Technology has evolved so much as to clone animals. But, what about human cloning? Is it really possible to create humans in lab? Or is it that technology has not advanced to that level..?

Why cant it be attempted..?

  • 2
    $\begingroup$ This is mainly not a technical, but a severe ethical problem. $\endgroup$
    – Chris
    Oct 4 '14 at 7:44
  • $\begingroup$ As Chris said, it is possible to clone a human but there are ethical issues. $\endgroup$
    Oct 4 '14 at 8:02
  • 1
    $\begingroup$ generally people are pretty scared of what science can do because they don't understand the risks and benefits properly - look at a lot of GM food and the sacremongering that goes on. I doubt we'll be able to convince many that cloning should be tried with humans any time in the next 50 years! $\endgroup$
    – rg255
    Oct 4 '14 at 15:31
  • $\begingroup$ @AbhishekK I tend to differ. Not everything which is technically possible should be done from an ethical point of view. And ethics are clearly not hindering the scientific development. $\endgroup$
    – Chris
    Oct 5 '14 at 9:03
  • $\begingroup$ I think even with a dedicated human cloning project one would be several years away from success, after all cloning tetra wasn't easy. I agree with Chris that ethical concerns are not hindering research, but rather help focus it when used correctly. I can think plenty of recombinant viruses that should not be made for ethical reasons as a less controversial example. $\endgroup$
    – Atl LED
    Oct 7 '14 at 0:15

Cloning of animals typically involves:

  • Taking nucleus from healthy adult cell of animal to clone
  • Taking a healthy egg and replace the egg's nucleus with nucleus from source animal.
  • Implanting egg in female, stimulating the pregnancy process.

This same process should work on humans BUT:

  • "Is it really possible to create humans in lab?" No. Animal cloning doesn't work this way, so human cloning wouldn't either. Animals aren't "created" in lab. The one artificial step is the modifying the nucleus of the egg cell before the pregnancy process initiates. The rest of the egg->embryo->infant pregnancy process is traditional nature and there is no working lab process available to replace natural pregnancies.

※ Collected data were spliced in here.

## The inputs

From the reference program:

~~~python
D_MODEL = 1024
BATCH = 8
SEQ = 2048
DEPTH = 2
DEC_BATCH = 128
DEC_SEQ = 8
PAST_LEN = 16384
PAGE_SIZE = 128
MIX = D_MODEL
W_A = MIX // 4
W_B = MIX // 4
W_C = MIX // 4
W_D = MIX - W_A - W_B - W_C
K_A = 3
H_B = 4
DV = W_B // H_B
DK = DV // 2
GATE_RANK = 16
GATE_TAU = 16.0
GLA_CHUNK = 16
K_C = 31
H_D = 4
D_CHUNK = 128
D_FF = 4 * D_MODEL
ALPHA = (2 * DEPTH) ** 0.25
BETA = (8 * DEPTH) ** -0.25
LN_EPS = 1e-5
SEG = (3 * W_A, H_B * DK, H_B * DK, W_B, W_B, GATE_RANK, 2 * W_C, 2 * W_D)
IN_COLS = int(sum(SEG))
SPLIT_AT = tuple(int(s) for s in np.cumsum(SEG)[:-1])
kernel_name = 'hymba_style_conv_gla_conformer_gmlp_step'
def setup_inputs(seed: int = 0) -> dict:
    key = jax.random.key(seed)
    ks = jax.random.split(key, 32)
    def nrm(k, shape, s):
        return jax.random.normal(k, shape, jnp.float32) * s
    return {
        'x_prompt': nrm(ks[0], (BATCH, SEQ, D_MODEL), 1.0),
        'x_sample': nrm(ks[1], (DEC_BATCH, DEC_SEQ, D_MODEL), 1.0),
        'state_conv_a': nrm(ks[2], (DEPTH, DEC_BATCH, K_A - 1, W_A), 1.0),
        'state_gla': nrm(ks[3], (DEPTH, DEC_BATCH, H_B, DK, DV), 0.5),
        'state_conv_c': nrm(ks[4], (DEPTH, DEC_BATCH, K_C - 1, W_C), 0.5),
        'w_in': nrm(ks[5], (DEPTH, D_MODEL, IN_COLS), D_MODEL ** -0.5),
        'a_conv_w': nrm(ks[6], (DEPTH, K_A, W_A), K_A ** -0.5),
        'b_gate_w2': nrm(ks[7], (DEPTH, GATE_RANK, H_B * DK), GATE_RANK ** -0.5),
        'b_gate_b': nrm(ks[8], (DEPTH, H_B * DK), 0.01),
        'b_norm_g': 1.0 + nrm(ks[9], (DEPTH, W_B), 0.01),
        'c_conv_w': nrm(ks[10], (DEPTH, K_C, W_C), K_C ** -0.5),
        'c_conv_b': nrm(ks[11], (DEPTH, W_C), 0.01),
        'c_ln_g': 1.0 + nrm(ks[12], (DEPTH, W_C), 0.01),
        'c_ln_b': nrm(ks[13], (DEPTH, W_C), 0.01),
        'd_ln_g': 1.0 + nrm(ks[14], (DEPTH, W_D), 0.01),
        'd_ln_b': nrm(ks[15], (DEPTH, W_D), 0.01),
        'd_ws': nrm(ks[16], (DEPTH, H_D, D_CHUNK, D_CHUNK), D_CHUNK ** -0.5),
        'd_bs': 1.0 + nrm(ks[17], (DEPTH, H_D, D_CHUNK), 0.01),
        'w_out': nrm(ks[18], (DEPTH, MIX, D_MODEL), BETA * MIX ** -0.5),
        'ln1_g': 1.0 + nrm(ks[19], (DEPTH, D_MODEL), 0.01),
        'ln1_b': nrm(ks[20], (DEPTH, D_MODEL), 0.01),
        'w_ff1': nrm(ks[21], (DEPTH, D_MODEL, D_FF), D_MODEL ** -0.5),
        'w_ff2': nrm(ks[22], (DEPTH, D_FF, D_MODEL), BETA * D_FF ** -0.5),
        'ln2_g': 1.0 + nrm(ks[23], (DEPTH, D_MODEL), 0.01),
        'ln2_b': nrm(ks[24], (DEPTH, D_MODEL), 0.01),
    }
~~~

  • Cloning animals is very high risk, it involves lots of trial and error, and involves lots of mistakes, botched pregnancies, abortions, and birth defects. The core concept of replacing the nucleus in an egg cell makes sense, but the practical reality of that procedure involves cell damage and pregnancy risks. With non-human animals, no one cares. With humans, purposefully causing lots of botched pregnancies, miscarriages, and birth defects will make most people squeamish.

  • Donor Eggs: If the process worked perfectly, a single donor egg would suffice. Since the process doesn't work perfectly, many donor eggs are required. Getting those donor eggs is a very invasive process that I would not want my wife, sisters, or daughters to subject themselves to. With lab animals, who cares, scientists can be as invasive as they want, and harvest all the eggs that they need. Humans have rights which really impedes this type of risky work.

Today, cloning humans is possible, but at prohibitively high cost and risk. It is inevitably going to happen, but the costs and risks will impede its popularity. Process improvements that deliver more safety and reliability will allow human cloning to become more popular.

UPDATE: "Why cant it be attempted..?" It definitely is being attempted. Panayiotis Zavos is one doctor who has been very public about his attempts to clone humans:

"In April 2009, he claimed to have cloned 14 human embryos and transferred 11 of those to wombs."

AFAIK, none of these efforts led to a live birth. I'm sure other doctors have attempted and even more are considering it and waiting until it's a little more practical and realistic.